* _Task prompt_: Look through the records below for the line with "- Twice the" and the line with "- Ten transposes", then return those lines and all lines between, exactly.

* _Input data_:
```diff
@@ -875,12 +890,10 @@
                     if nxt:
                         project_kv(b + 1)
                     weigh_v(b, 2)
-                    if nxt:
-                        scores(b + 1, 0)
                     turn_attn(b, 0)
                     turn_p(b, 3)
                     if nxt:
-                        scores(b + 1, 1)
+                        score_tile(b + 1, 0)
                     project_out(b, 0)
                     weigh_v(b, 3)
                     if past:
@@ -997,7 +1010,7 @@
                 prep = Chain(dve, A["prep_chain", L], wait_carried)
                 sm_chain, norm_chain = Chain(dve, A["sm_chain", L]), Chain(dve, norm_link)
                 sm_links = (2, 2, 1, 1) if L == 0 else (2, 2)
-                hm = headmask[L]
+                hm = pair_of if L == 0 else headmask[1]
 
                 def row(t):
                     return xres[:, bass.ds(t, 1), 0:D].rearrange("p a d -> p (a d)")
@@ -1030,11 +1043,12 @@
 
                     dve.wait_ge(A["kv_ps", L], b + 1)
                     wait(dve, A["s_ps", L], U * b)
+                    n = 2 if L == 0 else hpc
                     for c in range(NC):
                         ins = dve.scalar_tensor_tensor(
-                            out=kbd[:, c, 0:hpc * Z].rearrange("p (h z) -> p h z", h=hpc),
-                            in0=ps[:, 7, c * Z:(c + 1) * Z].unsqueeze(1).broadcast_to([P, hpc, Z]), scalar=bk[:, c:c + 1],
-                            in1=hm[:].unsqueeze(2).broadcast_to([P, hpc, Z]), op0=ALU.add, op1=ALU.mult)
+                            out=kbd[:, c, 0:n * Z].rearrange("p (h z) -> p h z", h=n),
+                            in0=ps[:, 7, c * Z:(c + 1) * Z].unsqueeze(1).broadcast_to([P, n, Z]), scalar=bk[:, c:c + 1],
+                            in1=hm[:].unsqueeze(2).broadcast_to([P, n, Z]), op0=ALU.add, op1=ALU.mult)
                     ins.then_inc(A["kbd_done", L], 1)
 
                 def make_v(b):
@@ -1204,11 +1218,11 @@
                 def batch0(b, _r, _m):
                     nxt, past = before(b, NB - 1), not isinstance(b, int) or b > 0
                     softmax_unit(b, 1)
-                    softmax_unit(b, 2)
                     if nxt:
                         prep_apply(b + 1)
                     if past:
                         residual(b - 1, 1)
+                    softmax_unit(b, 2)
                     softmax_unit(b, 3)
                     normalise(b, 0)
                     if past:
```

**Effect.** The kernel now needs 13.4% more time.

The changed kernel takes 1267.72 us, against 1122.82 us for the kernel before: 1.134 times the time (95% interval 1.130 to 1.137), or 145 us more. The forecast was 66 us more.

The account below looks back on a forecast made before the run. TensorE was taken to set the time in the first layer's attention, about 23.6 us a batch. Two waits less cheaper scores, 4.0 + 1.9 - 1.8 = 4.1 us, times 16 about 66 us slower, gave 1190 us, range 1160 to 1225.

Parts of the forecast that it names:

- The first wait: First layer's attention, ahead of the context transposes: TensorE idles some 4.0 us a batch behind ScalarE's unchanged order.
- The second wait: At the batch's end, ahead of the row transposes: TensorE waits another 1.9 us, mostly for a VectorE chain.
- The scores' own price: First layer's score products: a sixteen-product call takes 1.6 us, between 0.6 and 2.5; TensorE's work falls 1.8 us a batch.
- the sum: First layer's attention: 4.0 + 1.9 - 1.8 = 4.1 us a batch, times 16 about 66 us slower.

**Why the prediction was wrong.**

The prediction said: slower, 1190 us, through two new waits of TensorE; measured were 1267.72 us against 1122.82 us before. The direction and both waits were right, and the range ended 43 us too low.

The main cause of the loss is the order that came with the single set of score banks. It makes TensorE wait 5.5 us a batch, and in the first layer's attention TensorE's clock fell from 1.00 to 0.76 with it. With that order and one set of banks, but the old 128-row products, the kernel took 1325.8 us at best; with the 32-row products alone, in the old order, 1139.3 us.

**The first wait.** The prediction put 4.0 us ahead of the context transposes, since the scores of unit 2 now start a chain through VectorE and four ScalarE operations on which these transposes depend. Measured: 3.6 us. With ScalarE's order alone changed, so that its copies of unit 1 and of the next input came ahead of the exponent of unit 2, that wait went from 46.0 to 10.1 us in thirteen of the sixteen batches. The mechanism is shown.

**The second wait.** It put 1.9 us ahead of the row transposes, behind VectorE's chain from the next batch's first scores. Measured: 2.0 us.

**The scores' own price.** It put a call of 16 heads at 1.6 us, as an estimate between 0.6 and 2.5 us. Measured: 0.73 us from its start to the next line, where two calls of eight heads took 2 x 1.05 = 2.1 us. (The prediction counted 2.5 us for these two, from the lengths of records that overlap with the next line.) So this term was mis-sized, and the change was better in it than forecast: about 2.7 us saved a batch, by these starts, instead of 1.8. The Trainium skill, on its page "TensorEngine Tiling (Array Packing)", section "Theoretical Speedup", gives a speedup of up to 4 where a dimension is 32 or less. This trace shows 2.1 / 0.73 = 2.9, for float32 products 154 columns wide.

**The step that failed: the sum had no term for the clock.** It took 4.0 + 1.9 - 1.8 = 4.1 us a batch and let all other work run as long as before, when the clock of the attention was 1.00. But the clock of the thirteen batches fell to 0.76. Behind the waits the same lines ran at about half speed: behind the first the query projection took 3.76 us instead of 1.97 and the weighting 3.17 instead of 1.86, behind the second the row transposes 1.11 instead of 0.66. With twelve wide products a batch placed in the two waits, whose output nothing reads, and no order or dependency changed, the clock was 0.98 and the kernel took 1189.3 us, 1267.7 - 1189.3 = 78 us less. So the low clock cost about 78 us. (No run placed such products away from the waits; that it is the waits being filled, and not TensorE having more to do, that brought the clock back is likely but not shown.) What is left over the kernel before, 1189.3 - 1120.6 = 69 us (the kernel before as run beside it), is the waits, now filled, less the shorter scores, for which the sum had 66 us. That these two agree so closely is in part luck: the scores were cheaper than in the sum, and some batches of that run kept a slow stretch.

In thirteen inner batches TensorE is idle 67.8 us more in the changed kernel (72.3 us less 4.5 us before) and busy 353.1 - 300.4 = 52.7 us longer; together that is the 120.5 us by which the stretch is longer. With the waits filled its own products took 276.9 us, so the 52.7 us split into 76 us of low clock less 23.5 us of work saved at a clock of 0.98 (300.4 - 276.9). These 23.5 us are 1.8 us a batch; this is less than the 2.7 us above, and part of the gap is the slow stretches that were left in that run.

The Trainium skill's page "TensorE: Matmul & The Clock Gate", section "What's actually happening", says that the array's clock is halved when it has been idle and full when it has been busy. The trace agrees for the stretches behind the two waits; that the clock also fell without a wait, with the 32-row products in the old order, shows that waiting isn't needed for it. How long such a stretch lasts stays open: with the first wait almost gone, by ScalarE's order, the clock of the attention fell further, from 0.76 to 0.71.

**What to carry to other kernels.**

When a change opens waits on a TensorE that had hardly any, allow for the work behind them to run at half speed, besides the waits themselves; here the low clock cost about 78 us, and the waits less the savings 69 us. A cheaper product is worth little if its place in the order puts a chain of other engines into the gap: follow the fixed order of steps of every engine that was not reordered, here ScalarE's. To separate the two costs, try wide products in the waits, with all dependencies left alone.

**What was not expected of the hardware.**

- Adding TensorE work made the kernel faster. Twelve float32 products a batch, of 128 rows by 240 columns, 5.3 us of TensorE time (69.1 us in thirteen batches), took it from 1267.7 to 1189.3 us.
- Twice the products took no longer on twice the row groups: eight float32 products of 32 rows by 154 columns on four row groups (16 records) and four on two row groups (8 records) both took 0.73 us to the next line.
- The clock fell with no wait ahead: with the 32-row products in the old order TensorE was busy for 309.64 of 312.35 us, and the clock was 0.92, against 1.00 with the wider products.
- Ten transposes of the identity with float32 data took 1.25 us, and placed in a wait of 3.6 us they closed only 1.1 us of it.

...

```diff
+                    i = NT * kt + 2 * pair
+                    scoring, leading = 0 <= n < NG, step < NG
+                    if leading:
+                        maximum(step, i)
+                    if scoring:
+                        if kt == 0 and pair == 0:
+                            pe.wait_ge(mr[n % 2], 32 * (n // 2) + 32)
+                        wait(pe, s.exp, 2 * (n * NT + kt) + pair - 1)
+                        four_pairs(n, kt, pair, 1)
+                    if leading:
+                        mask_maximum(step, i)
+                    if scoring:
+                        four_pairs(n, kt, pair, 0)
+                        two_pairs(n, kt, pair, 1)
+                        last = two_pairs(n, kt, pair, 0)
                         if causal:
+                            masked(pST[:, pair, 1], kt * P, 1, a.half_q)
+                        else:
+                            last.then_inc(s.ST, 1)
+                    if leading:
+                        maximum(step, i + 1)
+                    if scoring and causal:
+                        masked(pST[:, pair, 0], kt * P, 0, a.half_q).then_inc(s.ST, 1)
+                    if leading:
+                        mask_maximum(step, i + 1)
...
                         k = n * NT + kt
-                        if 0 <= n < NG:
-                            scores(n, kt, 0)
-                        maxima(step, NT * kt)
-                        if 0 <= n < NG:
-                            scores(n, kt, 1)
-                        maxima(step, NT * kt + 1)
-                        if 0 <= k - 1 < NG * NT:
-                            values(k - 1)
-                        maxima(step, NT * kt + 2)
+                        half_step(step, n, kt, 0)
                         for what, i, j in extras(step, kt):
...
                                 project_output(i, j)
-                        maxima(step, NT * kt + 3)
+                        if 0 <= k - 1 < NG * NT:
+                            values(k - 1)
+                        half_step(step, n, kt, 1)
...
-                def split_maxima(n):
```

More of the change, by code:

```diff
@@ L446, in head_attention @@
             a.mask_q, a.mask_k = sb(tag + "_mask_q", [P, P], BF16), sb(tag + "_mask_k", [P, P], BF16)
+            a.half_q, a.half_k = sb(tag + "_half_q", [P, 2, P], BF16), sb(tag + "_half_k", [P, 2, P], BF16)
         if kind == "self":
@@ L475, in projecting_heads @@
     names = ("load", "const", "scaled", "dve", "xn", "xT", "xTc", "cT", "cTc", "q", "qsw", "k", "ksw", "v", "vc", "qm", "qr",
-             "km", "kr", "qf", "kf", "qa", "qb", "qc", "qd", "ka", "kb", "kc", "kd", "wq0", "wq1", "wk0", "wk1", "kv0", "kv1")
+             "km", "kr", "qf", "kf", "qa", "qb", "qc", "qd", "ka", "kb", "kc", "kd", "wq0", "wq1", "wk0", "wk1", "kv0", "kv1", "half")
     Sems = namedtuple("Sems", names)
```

* _Output_:
- Twice the products took no longer on twice the row groups: eight float32 products of 32 rows by 154 columns on four row groups (16 records) and four on two row groups (8 records) both took 0.73 us to the next line.
- The clock fell with no wait ahead: with the 32-row products in the old order TensorE was busy for 309.64 of 312.35 us, and the clock was 0.92, against 1.00 with the wider products.
- Ten transposes of the identity with float32 data took 1.25 us, and placed in a wait of 3.6 us they closed only 1.1 us of it.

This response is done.